Nada obstante, a destacar de maneira cabal a ilegalidade cometida em face da Reclamada, tem-se subvertidos os ditames legais da distribuição do ônus da prova , como passa a demonstrar, em clara e direta violação de preceitos legais e constitucionais.

Com efeito, violado o disposto nos arts. 818 da CLT, 373 do CPC, além dos preceitos constitucionais do devido processo legal e da ampla defesa, ora apontados como frontalmente violados.
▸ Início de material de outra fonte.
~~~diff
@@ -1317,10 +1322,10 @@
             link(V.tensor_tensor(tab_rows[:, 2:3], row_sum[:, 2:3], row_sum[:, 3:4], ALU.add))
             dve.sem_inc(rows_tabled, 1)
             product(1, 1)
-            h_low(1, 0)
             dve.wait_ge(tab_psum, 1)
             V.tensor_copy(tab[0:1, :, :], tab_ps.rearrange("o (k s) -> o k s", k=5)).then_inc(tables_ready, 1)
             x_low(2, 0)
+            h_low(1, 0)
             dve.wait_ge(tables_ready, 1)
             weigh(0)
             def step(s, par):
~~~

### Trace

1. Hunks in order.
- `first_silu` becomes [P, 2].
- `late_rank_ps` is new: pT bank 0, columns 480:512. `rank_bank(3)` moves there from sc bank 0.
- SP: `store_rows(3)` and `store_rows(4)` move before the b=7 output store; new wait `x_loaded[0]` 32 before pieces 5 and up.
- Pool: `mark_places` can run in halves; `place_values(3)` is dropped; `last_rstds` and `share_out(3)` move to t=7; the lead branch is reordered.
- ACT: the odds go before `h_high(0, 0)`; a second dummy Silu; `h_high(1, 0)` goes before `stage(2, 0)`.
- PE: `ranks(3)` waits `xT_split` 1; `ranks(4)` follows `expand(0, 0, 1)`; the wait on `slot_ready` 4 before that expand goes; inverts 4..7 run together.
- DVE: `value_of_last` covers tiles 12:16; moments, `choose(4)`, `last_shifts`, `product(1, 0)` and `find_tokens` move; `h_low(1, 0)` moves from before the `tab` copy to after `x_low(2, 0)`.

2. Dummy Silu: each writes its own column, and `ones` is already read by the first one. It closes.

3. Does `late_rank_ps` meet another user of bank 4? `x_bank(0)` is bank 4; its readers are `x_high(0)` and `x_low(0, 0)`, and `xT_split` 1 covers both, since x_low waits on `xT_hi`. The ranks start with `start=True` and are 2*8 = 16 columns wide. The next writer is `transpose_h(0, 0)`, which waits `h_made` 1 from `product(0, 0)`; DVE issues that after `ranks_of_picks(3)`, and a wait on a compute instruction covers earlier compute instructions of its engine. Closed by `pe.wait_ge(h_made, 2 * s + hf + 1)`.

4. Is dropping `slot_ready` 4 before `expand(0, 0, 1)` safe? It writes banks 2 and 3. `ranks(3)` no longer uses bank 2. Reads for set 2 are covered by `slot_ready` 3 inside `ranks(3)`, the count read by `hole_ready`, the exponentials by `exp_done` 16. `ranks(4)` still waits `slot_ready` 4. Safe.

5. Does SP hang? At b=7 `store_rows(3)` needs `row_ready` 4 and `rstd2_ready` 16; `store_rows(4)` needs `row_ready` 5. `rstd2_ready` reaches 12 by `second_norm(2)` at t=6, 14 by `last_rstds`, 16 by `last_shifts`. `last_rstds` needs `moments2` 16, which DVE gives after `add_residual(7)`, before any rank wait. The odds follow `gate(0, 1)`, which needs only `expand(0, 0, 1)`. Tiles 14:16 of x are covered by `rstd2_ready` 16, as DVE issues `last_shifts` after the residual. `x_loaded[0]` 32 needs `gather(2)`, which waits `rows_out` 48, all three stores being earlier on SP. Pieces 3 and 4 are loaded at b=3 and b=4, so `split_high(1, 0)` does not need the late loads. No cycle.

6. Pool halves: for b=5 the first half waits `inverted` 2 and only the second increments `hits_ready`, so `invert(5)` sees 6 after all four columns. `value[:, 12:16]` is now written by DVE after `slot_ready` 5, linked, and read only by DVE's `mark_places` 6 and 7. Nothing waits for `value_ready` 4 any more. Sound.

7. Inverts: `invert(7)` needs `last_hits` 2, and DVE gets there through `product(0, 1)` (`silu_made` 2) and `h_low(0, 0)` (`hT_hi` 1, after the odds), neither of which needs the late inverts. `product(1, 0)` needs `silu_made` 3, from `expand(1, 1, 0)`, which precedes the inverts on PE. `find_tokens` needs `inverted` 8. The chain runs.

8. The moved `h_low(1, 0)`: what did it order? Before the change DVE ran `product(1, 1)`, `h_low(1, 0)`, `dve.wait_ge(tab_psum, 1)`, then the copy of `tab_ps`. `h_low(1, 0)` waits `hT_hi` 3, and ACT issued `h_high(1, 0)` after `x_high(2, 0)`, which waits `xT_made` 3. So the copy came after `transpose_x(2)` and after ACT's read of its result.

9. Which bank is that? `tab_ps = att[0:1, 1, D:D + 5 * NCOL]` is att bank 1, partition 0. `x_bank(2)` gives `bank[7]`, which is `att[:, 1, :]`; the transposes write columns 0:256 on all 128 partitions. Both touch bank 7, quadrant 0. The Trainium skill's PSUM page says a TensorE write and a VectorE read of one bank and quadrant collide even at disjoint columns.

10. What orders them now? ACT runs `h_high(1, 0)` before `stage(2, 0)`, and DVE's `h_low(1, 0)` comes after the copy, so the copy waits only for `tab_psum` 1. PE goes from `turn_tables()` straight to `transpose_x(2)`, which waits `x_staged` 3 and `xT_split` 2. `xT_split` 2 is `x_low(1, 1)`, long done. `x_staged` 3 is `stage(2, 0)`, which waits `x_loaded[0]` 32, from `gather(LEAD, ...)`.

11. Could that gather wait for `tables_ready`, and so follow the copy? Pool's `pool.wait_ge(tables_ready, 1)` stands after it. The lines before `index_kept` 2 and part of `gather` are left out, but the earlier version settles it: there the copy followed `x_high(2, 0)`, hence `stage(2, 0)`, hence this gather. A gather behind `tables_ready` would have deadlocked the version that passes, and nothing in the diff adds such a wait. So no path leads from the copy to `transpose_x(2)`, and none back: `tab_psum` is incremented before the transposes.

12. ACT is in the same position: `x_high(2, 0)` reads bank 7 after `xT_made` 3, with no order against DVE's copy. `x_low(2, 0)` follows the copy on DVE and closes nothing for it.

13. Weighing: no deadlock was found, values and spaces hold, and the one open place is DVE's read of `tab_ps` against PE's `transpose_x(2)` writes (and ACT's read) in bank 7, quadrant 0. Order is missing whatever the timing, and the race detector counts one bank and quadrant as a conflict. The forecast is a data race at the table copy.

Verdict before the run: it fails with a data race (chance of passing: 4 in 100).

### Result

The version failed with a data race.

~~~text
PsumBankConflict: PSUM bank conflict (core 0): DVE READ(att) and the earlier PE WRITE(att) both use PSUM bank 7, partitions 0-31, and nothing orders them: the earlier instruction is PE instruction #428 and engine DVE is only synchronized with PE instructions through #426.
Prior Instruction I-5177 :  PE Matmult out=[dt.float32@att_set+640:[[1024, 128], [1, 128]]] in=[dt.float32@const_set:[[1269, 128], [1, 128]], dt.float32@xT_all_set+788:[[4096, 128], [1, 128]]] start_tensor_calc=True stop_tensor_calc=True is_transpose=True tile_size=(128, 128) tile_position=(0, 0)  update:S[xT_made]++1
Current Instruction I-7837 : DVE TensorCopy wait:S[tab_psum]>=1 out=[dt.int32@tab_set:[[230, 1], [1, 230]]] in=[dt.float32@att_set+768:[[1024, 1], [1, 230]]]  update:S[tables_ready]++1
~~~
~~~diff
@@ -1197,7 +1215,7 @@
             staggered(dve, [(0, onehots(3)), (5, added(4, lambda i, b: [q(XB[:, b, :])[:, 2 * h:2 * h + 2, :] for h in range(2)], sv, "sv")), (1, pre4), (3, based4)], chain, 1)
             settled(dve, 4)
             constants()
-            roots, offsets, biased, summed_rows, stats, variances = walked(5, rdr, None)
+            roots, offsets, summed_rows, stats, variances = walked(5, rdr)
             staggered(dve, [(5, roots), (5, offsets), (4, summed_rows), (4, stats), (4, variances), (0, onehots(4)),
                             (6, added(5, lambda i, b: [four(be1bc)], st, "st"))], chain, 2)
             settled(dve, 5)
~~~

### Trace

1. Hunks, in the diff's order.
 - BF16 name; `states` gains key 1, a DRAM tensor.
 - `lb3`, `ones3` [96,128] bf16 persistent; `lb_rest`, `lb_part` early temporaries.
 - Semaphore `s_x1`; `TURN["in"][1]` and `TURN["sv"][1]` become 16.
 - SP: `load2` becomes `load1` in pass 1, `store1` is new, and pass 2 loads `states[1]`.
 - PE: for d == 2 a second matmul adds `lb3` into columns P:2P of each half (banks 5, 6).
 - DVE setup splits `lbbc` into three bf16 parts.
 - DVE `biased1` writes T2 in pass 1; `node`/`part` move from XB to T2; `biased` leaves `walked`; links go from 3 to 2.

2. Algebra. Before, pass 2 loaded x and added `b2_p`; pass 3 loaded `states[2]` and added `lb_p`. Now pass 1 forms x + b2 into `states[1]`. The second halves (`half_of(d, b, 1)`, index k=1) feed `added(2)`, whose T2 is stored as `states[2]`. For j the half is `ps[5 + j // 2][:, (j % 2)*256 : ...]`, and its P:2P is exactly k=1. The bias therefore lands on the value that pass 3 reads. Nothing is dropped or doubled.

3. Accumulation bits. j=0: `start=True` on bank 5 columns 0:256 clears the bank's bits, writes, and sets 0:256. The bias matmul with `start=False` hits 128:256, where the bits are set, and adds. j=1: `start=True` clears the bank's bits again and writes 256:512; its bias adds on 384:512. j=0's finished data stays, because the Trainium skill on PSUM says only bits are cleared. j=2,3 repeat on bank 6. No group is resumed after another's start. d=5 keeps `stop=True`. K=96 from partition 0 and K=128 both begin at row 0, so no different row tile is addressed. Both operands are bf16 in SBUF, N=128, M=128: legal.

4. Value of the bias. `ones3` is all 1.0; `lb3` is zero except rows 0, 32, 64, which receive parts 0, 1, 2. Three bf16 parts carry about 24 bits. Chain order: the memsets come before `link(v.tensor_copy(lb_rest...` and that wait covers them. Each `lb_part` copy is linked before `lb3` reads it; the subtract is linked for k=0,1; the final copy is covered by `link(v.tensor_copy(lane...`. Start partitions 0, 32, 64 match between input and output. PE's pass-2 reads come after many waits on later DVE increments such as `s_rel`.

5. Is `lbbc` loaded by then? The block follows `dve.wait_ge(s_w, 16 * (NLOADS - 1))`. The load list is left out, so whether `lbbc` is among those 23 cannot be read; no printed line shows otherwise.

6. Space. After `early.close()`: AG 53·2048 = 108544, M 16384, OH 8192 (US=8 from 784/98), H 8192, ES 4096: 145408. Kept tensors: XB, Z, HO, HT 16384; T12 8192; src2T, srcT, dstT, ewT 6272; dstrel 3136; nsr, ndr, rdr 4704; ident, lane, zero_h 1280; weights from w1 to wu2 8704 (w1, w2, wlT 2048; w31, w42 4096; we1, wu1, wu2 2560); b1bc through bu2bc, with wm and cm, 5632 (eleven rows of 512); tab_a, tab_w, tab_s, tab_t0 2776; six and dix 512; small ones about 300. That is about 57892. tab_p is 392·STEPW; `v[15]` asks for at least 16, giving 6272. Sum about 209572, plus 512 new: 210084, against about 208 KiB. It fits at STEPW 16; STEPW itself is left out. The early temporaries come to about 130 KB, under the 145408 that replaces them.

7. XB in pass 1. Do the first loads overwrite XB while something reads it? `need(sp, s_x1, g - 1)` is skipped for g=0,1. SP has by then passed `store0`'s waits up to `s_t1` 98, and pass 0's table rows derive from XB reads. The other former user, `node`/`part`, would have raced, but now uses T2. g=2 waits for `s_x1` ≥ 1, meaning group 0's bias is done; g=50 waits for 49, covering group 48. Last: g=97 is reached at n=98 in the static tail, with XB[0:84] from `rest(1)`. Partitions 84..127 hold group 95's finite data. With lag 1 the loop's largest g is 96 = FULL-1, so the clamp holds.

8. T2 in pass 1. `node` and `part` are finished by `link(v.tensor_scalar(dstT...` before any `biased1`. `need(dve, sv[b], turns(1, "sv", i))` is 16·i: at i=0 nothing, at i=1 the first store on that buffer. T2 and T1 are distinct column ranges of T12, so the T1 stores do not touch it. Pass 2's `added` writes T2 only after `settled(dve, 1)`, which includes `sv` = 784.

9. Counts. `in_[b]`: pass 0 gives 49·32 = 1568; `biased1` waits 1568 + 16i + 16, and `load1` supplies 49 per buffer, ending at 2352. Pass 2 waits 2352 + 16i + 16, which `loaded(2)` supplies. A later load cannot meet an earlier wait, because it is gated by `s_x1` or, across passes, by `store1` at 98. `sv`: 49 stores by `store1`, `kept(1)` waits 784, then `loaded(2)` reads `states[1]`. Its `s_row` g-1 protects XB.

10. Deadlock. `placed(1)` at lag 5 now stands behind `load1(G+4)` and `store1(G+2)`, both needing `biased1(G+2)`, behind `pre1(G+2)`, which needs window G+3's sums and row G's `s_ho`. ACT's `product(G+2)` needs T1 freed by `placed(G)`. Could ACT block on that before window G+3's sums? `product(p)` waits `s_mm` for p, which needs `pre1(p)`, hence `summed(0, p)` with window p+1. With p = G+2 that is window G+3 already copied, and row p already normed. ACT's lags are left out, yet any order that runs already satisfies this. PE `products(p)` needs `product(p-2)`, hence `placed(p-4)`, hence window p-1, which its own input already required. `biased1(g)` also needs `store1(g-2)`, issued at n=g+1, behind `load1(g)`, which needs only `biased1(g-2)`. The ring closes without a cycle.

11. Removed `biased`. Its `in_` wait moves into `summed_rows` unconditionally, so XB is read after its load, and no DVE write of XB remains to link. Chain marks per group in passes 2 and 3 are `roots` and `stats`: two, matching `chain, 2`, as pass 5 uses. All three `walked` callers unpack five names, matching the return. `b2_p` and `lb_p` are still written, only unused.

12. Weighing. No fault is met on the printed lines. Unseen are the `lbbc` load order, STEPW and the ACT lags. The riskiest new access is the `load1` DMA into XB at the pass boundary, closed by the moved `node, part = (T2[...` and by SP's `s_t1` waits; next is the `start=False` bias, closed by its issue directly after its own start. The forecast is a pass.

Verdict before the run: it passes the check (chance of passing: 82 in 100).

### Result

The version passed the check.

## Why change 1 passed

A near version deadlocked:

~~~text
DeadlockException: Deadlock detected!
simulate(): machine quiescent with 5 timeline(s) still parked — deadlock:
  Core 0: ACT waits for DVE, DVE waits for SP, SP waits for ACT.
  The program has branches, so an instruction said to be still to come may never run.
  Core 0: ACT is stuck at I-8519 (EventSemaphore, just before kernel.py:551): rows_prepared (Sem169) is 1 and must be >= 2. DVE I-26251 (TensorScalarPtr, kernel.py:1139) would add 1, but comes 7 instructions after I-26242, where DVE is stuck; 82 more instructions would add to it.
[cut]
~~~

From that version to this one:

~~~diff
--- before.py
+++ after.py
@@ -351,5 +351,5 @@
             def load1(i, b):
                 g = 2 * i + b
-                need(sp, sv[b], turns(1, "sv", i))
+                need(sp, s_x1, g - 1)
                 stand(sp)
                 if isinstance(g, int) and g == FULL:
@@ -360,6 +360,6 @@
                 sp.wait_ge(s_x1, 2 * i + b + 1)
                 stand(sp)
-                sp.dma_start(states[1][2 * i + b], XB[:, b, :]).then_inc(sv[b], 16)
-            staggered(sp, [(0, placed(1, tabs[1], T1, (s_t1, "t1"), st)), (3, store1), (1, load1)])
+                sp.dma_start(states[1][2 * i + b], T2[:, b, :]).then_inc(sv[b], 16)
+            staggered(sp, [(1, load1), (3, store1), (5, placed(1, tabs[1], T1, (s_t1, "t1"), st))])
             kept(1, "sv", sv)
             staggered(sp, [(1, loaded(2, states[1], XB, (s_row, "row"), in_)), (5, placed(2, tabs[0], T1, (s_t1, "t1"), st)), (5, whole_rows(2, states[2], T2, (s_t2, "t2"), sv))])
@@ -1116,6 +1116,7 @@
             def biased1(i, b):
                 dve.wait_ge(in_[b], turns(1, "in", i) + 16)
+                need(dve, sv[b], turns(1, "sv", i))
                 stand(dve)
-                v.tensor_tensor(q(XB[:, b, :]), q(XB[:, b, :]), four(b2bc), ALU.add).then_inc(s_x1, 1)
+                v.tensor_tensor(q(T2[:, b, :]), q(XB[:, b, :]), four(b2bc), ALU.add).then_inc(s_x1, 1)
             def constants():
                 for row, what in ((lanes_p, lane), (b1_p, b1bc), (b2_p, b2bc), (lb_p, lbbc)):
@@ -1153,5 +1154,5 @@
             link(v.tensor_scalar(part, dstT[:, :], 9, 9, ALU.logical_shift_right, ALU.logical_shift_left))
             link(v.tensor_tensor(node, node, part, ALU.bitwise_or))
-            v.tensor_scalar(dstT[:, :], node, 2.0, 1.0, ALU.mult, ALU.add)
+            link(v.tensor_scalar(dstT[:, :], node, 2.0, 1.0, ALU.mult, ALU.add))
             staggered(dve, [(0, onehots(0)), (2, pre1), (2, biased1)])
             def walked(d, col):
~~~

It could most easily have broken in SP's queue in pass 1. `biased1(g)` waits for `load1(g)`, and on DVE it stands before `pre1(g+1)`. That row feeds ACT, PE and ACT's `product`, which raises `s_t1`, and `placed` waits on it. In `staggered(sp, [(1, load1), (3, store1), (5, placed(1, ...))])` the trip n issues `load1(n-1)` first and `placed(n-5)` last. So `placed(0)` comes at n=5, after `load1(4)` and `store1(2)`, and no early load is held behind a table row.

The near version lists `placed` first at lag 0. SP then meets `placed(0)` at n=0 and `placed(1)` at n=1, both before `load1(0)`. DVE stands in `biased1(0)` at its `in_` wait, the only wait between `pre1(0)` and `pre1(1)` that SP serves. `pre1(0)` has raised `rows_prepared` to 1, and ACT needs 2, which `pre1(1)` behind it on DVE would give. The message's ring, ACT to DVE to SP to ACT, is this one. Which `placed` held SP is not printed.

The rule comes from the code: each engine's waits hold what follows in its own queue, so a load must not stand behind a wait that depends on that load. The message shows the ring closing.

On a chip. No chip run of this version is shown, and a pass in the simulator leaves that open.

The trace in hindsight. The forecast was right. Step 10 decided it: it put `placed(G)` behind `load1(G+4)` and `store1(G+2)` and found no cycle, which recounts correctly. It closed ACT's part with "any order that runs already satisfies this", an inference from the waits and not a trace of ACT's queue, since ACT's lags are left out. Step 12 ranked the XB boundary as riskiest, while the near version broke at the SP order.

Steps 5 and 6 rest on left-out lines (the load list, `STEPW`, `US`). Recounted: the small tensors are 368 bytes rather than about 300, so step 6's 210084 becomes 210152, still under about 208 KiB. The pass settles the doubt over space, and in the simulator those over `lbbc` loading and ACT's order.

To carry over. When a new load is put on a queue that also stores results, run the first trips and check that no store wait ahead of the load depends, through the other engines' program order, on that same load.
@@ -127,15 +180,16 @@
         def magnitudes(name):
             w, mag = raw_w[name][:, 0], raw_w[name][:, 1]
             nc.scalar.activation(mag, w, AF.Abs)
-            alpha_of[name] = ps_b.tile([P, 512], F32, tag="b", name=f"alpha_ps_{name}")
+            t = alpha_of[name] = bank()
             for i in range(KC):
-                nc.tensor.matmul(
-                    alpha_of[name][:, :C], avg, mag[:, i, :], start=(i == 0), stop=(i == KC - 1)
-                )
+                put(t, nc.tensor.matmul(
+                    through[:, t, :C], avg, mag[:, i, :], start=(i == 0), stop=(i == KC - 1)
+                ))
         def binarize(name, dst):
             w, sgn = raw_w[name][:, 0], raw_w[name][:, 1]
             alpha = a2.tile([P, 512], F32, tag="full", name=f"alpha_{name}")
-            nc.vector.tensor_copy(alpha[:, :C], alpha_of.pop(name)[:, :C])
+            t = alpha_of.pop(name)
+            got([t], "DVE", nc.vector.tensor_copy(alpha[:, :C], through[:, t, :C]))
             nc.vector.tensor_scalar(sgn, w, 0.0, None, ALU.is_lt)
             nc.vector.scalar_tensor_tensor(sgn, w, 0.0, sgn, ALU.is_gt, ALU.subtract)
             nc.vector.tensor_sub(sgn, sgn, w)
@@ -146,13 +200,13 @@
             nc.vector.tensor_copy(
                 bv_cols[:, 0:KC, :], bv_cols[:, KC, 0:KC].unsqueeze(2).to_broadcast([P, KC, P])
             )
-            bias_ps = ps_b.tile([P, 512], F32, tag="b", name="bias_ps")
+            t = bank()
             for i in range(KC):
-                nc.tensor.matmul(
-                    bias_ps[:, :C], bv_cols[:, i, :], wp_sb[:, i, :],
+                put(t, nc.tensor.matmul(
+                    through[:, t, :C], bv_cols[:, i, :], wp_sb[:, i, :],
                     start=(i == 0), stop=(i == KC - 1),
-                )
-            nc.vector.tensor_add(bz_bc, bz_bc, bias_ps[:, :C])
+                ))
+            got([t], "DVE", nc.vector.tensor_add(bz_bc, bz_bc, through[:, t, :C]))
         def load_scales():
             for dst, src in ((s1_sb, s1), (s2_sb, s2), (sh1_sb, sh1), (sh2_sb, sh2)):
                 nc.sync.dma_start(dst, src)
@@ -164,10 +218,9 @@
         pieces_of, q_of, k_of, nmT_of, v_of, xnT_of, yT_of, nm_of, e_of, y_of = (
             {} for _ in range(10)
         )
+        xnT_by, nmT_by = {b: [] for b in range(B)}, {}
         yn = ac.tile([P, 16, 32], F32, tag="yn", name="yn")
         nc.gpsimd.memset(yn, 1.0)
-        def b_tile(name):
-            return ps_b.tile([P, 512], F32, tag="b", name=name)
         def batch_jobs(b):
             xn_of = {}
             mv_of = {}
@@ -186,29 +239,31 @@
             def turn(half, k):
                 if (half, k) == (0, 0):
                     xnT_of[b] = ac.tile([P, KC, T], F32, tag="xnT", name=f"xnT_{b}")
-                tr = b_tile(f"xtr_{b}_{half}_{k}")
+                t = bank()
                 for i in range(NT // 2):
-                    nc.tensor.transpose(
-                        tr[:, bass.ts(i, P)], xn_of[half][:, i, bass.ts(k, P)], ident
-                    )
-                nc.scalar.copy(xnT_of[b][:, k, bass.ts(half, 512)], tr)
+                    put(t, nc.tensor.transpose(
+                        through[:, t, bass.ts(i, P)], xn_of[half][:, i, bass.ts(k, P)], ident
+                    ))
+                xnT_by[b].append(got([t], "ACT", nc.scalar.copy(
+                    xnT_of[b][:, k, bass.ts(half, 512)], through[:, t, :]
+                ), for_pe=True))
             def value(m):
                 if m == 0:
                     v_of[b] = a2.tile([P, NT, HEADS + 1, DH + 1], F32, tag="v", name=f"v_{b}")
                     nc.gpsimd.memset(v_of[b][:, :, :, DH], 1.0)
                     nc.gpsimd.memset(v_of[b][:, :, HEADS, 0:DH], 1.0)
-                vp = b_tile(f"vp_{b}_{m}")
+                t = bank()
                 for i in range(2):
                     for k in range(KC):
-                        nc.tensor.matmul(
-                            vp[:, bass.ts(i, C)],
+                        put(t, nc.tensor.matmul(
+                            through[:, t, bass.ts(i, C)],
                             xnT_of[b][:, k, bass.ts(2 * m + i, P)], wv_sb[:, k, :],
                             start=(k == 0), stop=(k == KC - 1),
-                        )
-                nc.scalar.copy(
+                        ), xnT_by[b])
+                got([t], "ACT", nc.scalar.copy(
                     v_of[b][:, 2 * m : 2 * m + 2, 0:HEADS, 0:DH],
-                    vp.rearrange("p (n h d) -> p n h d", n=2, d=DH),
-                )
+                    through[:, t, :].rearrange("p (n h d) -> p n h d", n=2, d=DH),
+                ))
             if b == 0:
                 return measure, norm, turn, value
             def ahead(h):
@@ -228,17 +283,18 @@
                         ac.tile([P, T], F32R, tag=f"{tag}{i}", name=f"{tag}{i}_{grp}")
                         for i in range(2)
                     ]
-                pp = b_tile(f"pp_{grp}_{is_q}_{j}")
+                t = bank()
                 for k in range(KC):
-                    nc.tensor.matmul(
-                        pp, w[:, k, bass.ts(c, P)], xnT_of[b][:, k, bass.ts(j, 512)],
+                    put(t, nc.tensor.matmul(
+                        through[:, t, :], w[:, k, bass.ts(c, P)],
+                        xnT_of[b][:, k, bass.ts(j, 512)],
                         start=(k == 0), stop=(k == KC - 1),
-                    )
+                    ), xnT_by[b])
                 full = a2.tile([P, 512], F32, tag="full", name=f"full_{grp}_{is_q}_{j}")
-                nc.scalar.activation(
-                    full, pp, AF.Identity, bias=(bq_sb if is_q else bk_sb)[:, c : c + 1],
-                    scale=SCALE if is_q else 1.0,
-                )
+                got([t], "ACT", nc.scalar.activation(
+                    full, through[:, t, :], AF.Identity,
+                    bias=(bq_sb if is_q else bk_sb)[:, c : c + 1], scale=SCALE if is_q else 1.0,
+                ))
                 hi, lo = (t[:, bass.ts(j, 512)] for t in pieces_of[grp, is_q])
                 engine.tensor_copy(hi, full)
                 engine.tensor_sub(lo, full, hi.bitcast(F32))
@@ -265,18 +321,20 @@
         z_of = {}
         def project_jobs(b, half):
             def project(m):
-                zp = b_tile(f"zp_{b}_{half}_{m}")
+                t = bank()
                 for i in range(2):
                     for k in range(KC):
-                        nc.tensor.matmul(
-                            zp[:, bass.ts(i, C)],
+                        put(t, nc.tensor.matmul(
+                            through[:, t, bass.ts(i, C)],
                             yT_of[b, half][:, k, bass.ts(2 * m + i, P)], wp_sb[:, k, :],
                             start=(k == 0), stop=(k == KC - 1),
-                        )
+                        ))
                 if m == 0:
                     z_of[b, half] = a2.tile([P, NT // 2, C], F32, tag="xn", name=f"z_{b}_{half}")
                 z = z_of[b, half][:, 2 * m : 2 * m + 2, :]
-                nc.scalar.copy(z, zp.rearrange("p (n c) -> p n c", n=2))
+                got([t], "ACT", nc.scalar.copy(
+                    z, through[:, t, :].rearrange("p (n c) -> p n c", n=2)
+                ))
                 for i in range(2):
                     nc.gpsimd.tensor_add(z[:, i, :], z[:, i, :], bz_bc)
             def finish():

De plano, equivocado ao não limitar a condenação ao pedido, mas estabelecer que "a apresentação de valores consiste em mera estimativa", entendimento este sem o necessário amparo legal e frontalmente violatório ao bom direito, na medida em que ignora e, por que não, viola os ditames da Lei Adjetiva Civil, em especial o disposto no art. 491, do CPC.

Há, pois, que iniciar-se daí a reforma da r. decisão a quo, o que espera e requer.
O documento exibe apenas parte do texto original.